* TASK PROMPT: What is needed here is an exact reprint of every record below.
[SOURCE DATA — start]
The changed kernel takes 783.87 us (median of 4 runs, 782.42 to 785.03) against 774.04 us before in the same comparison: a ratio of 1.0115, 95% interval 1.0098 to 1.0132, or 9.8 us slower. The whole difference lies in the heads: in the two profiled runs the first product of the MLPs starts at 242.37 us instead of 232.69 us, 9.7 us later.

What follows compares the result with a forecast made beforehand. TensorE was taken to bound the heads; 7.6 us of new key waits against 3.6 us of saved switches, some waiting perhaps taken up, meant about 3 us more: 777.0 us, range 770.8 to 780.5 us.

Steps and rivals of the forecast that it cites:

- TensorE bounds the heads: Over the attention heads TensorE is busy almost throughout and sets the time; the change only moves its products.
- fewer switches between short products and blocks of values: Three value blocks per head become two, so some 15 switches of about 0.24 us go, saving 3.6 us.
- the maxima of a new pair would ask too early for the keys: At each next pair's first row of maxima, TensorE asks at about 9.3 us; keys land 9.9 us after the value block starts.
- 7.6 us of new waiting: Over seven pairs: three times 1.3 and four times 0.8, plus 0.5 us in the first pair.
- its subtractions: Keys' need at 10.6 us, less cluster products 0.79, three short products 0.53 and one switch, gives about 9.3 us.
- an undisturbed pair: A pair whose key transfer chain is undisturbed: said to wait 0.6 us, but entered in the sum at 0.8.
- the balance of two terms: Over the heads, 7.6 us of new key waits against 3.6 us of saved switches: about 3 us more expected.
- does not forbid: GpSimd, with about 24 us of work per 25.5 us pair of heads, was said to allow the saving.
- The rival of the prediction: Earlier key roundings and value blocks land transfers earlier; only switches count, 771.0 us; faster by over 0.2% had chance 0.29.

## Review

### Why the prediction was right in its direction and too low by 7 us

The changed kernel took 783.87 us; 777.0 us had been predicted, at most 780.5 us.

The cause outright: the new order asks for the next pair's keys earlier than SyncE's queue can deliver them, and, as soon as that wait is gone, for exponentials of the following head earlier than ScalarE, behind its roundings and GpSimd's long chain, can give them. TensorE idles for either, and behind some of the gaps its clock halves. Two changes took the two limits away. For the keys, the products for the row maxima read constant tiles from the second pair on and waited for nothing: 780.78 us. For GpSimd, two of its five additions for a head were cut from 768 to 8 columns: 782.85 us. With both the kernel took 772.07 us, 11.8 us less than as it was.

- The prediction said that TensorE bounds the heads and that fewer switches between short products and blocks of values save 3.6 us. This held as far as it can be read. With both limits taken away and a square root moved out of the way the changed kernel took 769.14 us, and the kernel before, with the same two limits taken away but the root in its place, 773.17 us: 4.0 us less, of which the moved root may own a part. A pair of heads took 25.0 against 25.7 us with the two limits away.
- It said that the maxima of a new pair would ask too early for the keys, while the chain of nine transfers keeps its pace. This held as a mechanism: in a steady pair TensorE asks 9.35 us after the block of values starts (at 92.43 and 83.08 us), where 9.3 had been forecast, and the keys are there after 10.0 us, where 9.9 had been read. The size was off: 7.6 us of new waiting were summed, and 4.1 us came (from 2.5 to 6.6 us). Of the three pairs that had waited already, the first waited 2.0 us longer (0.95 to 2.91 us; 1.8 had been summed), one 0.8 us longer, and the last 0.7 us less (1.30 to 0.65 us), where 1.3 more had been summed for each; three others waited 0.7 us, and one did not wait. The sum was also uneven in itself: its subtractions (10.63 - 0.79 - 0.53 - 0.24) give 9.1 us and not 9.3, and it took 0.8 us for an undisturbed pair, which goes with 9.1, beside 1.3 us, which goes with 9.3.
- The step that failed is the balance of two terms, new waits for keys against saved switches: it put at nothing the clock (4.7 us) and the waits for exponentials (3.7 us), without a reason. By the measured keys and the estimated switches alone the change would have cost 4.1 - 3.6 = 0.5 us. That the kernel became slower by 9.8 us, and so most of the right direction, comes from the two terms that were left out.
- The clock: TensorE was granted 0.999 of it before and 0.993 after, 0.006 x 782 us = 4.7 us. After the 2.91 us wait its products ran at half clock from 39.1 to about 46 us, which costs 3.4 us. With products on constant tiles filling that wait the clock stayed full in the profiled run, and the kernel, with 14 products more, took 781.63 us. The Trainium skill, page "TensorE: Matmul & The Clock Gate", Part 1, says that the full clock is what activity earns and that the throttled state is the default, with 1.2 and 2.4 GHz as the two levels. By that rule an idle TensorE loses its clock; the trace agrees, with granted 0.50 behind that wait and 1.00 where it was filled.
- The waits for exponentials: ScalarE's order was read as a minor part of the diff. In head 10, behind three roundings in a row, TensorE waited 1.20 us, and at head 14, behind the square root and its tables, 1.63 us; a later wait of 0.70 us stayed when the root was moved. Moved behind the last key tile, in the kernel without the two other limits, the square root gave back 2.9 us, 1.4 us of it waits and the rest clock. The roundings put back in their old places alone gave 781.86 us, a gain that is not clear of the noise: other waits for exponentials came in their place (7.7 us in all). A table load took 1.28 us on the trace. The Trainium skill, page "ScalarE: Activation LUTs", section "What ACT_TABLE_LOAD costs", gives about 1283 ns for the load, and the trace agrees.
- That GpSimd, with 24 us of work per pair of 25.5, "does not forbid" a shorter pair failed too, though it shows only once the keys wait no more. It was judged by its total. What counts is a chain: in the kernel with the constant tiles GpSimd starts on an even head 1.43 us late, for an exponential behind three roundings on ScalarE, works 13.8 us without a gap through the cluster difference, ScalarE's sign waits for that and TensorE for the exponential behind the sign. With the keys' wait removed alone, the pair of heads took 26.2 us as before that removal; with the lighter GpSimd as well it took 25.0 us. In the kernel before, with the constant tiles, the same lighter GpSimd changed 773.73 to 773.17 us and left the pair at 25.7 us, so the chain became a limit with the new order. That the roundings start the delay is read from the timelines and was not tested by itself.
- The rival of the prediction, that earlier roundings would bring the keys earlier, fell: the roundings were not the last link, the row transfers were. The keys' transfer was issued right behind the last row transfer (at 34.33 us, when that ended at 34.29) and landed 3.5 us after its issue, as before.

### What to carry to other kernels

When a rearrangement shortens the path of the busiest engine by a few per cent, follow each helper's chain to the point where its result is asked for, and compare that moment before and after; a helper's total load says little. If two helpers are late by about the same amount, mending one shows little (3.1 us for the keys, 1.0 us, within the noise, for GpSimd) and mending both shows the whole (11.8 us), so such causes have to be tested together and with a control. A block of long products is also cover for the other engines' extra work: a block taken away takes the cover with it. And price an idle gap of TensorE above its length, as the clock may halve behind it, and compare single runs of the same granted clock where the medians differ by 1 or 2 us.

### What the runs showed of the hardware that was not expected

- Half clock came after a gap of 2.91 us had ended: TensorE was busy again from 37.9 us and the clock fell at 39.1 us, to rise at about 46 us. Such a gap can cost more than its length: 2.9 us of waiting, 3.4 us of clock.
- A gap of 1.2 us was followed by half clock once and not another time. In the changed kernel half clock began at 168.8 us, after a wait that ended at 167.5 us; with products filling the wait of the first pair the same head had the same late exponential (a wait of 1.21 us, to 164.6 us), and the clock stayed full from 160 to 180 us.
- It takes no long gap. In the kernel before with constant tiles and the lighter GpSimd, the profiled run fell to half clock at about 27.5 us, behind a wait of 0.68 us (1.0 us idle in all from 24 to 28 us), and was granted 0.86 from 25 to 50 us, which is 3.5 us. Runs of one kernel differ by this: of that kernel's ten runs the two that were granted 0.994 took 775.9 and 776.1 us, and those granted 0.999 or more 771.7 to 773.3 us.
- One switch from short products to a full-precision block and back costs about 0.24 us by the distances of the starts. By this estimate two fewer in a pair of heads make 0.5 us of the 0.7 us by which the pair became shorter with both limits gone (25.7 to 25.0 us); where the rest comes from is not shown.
[SOURCE DATA — finish]
* RESULT:
The changed kernel takes 783.87 us (median of 4 runs, 782.42 to 785.03) against 774.04 us before in the same comparison: a ratio of 1.0115, 95% interval 1.0098 to 1.0132, or 9.8 us slower. The whole difference lies in the heads: in the two profiled runs the first product of the MLPs starts at 242.37 us instead of 232.69 us, 9.7 us later.

What follows compares the result with a forecast made beforehand. TensorE was taken to bound the heads; 7.6 us of new key waits against 3.6 us of saved switches, some waiting perhaps taken up, meant about 3 us more: 777.0 us, range 770.8 to 780.5 us.

Steps and rivals of the forecast that it cites:

- TensorE bounds the heads: Over the attention heads TensorE is busy almost throughout and sets the time; the change only moves its products.
- fewer switches between short products and blocks of values: Three value blocks per head become two, so some 15 switches of about 0.24 us go, saving 3.6 us.
- the maxima of a new pair would ask too early for the keys: At each next pair's first row of maxima, TensorE asks at about 9.3 us; keys land 9.9 us after the value block starts.
- 7.6 us of new waiting: Over seven pairs: three times 1.3 and four times 0.8, plus 0.5 us in the first pair.
- its subtractions: Keys' need at 10.6 us, less cluster products 0.79, three short products 0.53 and one switch, gives about 9.3 us.
- an undisturbed pair: A pair whose key transfer chain is undisturbed: said to wait 0.6 us, but entered in the sum at 0.8.
- the balance of two terms: Over the heads, 7.6 us of new key waits against 3.6 us of saved switches: about 3 us more expected.
- does not forbid: GpSimd, with about 24 us of work per 25.5 us pair of heads, was said to allow the saving.
- The rival of the prediction: Earlier key roundings and value blocks land transfers earlier; only switches count, 771.0 us; faster by over 0.2% had chance 0.29.

## Review

### Why the prediction was right in its direction and too low by 7 us

The changed kernel took 783.87 us; 777.0 us had been predicted, at most 780.5 us.

The cause outright: the new order asks for the next pair's keys earlier than SyncE's queue can deliver them, and, as soon as that wait is gone, for exponentials of the following head earlier than ScalarE, behind its roundings and GpSimd's long chain, can give them. TensorE idles for either, and behind some of the gaps its clock halves. Two changes took the two limits away. For the keys, the products for the row maxima read constant tiles from the second pair on and waited for nothing: 780.78 us. For GpSimd, two of its five additions for a head were cut from 768 to 8 columns: 782.85 us. With both the kernel took 772.07 us, 11.8 us less than as it was.

- The prediction said that TensorE bounds the heads and that fewer switches between short products and blocks of values save 3.6 us. This held as far as it can be read. With both limits taken away and a square root moved out of the way the changed kernel took 769.14 us, and the kernel before, with the same two limits taken away but the root in its place, 773.17 us: 4.0 us less, of which the moved root may own a part. A pair of heads took 25.0 against 25.7 us with the two limits away.
- It said that the maxima of a new pair would ask too early for the keys, while the chain of nine transfers keeps its pace. This held as a mechanism: in a steady pair TensorE asks 9.35 us after the block of values starts (at 92.43 and 83.08 us), where 9.3 had been forecast, and the keys are there after 10.0 us, where 9.9 had been read. The size was off: 7.6 us of new waiting were summed, and 4.1 us came (from 2.5 to 6.6 us). Of the three pairs that had waited already, the first waited 2.0 us longer (0.95 to 2.91 us; 1.8 had been summed), one 0.8 us longer, and the last 0.7 us less (1.30 to 0.65 us), where 1.3 more had been summed for each; three others waited 0.7 us, and one did not wait. The sum was also uneven in itself: its subtractions (10.63 - 0.79 - 0.53 - 0.24) give 9.1 us and not 9.3, and it took 0.8 us for an undisturbed pair, which goes with 9.1, beside 1.3 us, which goes with 9.3.
- The step that failed is the balance of two terms, new waits for keys against saved switches: it put at nothing the clock (4.7 us) and the waits for exponentials (3.7 us), without a reason. By the measured keys and the estimated switches alone the change would have cost 4.1 - 3.6 = 0.5 us. That the kernel became slower by 9.8 us, and so most of the right direction, comes from the two terms that were left out.
- The clock: TensorE was granted 0.999 of it before and 0.993 after, 0.006 x 782 us = 4.7 us. After the 2.91 us wait its products ran at half clock from 39.1 to about 46 us, which costs 3.4 us. With products on constant tiles filling that wait the clock stayed full in the profiled run, and the kernel, with 14 products more, took 781.63 us. The Trainium skill, page "TensorE: Matmul & The Clock Gate", Part 1, says that the full clock is what activity earns and that the throttled state is the default, with 1.2 and 2.4 GHz as the two levels. By that rule an idle TensorE loses its clock; the trace agrees, with granted 0.50 behind that wait and 1.00 where it was filled.
- The waits for exponentials: ScalarE's order was read as a minor part of the diff. In head 10, behind three roundings in a row, TensorE waited 1.20 us, and at head 14, behind the square root and its tables, 1.63 us; a later wait of 0.70 us stayed when the root was moved. Moved behind the last key tile, in the kernel without the two other limits, the square root gave back 2.9 us, 1.4 us of it waits and the rest clock. The roundings put back in their old places alone gave 781.86 us, a gain that is not clear of the noise: other waits for exponentials came in their place (7.7 us in all). A table load took 1.28 us on the trace. The Trainium skill, page "ScalarE: Activation LUTs", section "What ACT_TABLE_LOAD costs", gives about 1283 ns for the load, and the trace agrees.
- That GpSimd, with 24 us of work per pair of 25.5, "does not forbid" a shorter pair failed too, though it shows only once the keys wait no more. It was judged by its total. What counts is a chain: in the kernel with the constant tiles GpSimd starts on an even head 1.43 us late, for an exponential behind three roundings on ScalarE, works 13.8 us without a gap through the cluster difference, ScalarE's sign waits for that and TensorE for the exponential behind the sign. With the keys' wait removed alone, the pair of heads took 26.2 us as before that removal; with the lighter GpSimd as well it took 25.0 us. In the kernel before, with the constant tiles, the same lighter GpSimd changed 773.73 to 773.17 us and left the pair at 25.7 us, so the chain became a limit with the new order. That the roundings start the delay is read from the timelines and was not tested by itself.
- The rival of the prediction, that earlier roundings would bring the keys earlier, fell: the roundings were not the last link, the row transfers were. The keys' transfer was issued right behind the last row transfer (at 34.33 us, when that ended at 34.29) and landed 3.5 us after its issue, as before.

### What to carry to other kernels

When a rearrangement shortens the path of the busiest engine by a few per cent, follow each helper's chain to the point where its result is asked for, and compare that moment before and after; a helper's total load says little. If two helpers are late by about the same amount, mending one shows little (3.1 us for the keys, 1.0 us, within the noise, for GpSimd) and mending both shows the whole (11.8 us), so such causes have to be tested together and with a control. A block of long products is also cover for the other engines' extra work: a block taken away takes the cover with it. And price an idle gap of TensorE above its length, as the clock may halve behind it, and compare single runs of the same granted clock where the medians differ by 1 or 2 us.

### What the runs showed of the hardware that was not expected

- Half clock came after a gap of 2.91 us had ended: TensorE was busy again from 37.9 us and the clock fell at 39.1 us, to rise at about 46 us. Such a gap can cost more than its length: 2.9 us of waiting, 3.4 us of clock.
- A gap of 1.2 us was followed by half clock once and not another time. In the changed kernel half clock began at 168.8 us, after a wait that ended at 167.5 us; with products filling the wait of the first pair the same head had the same late exponential (a wait of 1.21 us, to 164.6 us), and the clock stayed full from 160 to 180 us.
- It takes no long gap. In the kernel before with constant tiles and the lighter GpSimd, the profiled run fell to half clock at about 27.5 us, behind a wait of 0.68 us (1.0 us idle in all from 24 to 28 us), and was granted 0.86 from 25 to 50 us, which is 3.5 us. Runs of one kernel differ by this: of that kernel's ten runs the two that were granted 0.994 took 775.9 and 776.1 us, and those granted 0.999 or more 771.7 to 773.3 us.
- One switch from short products to a full-precision block and back costs about 0.24 us by the distances of the starts. By this estimate two fewer in a pair of heads make 0.5 us of the 0.7 us by which the pair became shorter with both limits gone (25.7 to 25.0 us); where the rest comes from is not shown.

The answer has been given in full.